In your particular case you might be better off using MSys2 or GNUwin32
tools, although you'd still need a better way to deal with updates.
Also, audit your scripts for non-portable constructs, since those are
the parts that most likely to break.  CMD scripting is a tough nut to
crack if it's of any complexity and there are lots of things that are
poorly or not officially documented.  I don't quite understand why you
use POSIX tools, but specifically shun POSIX scripting.

> I have followed the discussions about the CR/LF behaviour changes in
> the past attentively and decided not to update in near future, because
> that would lead to a massive problem with many hundreds of scripts -
> hoping that sometimes there will be a change in gawk again.

You'd better replace that hope with a feature request at gawk upstream.

> What is Unix-like or OS-like or Posix-like behaviour in that context?
> You could argue that gawk interprets line endings like the underlying
> OS does (i. e., gawk reads LF in Unix and CR/LF in Win), or it
> interprets line endings in a Unix-style no matter of the underlying OS
> used. That's a developer's decision in my opinion.

Cygwin uses LF line endings (yes there are still text mounts, but you'd
be better off pretending they don't exist).  When you're trying to use
it for CRLF files, you need to wrap those invocations to do an explicit
conversion.

https://cygwin.com/cygwin-ug-net/using-textbinary.html

> But since with pipes or output redirection gawk used to write no CRs
> even in previous versions, we already had the problem that gawk had to
> accept *both* inputs, LF with or without CR. That worked widely fine
> so far, since most Windows and other application SW we use accept both
> record formats, fortunately (we had issues with SW upgrades of other
> vendors no longer accepting pure LF, but that only concerned a very
> small number of scripts). With the new approach in Cygwin that seems
> to be broken, so we did not upgrade Cygwin since then (we currently
> use gawk 4.1.3).

Again, your attempt to freeze your system at some arbitrary point in
time is misguided.  It'll never quite work out and chances are that when
it breaks it will do so in ways that creates more work and forces you to
do it in emergency mode, which is never a good thing.

> Of course the reason for that really annoying CR/LF thing is the
> arrogance and ignorance of MS, which caused innumerable of useless
> developers' hours when I think of the endless discussions and changes
> in Cygwin; but MS is the one who defines the standards because of its
> very market power, so we have to deal with it, if we like or not.

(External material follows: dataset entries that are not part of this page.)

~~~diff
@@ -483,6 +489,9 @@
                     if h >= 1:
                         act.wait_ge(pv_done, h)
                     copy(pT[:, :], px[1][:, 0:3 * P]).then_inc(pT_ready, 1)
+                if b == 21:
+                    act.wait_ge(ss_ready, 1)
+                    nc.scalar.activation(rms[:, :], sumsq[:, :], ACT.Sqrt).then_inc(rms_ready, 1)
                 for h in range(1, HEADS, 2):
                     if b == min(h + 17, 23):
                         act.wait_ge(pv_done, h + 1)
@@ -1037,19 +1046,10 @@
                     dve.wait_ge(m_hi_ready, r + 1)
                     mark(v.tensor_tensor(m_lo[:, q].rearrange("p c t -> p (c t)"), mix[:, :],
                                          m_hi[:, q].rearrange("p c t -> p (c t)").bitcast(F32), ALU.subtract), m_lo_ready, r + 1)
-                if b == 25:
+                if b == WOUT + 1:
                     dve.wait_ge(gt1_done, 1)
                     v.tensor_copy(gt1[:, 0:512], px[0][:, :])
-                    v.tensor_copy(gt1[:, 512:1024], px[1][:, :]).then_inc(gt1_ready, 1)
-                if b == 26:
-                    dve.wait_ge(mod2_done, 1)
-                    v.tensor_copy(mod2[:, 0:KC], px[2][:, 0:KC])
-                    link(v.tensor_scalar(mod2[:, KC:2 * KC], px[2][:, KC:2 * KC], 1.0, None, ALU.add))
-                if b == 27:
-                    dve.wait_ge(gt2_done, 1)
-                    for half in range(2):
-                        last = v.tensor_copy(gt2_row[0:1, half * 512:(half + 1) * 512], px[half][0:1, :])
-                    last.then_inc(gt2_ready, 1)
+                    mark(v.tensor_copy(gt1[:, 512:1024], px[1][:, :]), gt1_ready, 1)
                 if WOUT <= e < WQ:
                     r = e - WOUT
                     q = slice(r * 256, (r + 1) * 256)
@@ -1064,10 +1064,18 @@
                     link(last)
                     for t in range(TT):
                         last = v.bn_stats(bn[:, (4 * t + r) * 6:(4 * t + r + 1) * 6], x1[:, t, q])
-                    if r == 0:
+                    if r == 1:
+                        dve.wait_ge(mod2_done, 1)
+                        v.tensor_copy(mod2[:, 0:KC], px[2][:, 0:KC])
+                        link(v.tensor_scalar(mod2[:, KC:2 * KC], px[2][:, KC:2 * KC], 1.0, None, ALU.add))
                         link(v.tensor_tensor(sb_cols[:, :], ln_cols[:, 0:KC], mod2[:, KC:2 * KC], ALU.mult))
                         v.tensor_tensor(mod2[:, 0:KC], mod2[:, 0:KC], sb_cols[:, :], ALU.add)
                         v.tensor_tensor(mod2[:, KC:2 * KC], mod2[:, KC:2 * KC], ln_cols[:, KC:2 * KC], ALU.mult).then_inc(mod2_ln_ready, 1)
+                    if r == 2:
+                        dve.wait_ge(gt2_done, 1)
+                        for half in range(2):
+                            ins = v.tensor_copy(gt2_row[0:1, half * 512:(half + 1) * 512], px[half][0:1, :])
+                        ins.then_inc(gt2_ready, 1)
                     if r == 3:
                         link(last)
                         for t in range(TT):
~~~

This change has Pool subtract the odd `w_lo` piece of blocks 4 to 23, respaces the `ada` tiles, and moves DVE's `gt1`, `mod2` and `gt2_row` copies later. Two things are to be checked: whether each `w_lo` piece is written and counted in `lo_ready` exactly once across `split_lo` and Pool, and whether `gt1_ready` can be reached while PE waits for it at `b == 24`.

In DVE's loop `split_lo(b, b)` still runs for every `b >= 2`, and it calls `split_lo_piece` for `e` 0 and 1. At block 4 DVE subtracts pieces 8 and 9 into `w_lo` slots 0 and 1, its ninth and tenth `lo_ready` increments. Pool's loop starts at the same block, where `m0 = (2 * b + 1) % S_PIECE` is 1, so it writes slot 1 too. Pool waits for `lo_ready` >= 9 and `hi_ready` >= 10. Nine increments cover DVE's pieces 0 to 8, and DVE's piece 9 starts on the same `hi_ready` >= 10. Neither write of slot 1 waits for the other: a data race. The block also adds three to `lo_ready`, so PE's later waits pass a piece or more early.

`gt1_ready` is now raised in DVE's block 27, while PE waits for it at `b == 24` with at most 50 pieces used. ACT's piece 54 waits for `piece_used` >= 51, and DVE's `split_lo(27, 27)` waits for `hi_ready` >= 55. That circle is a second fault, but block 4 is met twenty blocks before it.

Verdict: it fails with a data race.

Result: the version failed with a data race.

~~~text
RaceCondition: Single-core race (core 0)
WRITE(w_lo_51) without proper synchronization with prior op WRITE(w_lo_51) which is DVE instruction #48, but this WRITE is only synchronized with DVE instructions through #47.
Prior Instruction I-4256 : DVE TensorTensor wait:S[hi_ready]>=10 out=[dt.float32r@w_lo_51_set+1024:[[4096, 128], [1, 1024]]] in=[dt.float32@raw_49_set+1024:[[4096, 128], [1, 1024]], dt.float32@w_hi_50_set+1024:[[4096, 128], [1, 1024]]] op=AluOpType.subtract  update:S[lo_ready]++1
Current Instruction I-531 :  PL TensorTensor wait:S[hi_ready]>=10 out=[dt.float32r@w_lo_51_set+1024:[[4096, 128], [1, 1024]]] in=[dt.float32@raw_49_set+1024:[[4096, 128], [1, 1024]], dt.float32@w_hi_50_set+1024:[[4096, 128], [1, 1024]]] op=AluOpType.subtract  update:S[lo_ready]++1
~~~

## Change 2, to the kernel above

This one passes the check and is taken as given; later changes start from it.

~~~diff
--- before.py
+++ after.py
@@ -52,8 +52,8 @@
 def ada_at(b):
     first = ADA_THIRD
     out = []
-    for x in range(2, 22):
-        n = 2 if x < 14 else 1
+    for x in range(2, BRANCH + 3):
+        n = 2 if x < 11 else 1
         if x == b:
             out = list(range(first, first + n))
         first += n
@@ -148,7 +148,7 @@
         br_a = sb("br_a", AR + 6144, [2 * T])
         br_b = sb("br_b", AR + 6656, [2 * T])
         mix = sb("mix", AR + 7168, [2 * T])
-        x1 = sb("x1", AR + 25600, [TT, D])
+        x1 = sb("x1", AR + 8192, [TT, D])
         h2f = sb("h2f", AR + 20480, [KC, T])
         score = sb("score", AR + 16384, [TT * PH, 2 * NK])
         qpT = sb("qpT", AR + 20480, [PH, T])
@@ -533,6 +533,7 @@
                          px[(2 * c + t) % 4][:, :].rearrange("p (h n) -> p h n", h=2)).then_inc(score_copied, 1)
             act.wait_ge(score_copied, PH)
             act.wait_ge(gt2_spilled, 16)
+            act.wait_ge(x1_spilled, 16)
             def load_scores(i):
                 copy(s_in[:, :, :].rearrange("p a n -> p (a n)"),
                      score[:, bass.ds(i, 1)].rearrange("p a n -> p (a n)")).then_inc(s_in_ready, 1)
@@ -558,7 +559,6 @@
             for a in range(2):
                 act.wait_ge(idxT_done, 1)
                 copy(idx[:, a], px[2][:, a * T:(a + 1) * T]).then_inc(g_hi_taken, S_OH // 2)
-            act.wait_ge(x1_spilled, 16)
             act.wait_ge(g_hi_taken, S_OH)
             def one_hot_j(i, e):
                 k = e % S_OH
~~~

You really can't blame them for CRLF, they weren't and aren't the only
ones using it and it's been in use long before Microsoft entered the
scene.

> I'd definitely prefer to use Unix for its powerful tools, but most of
> the SW we use is simply not available for Unix, and MS does not
> provide gawk etc. So we have to deal with that CR/LF issue in a
> pragmatic rather than in a more, say, philosophical approach: We need
> to run our scripts with as little changes as possible. So that's why
> we upgrade Cygwin as seldom as possible. It is a "living system", yes,
> which is great on the one side - but can be annoying in everyday
> practice.

Again, you'd better figure out how to transform your input (and possibly
output) so it'll conform to the conventions of the tool(s) you use,
perhaps by providing a handful of wrapper scripts.  Alternatively, only
use tools that adhere to the same set of conventions.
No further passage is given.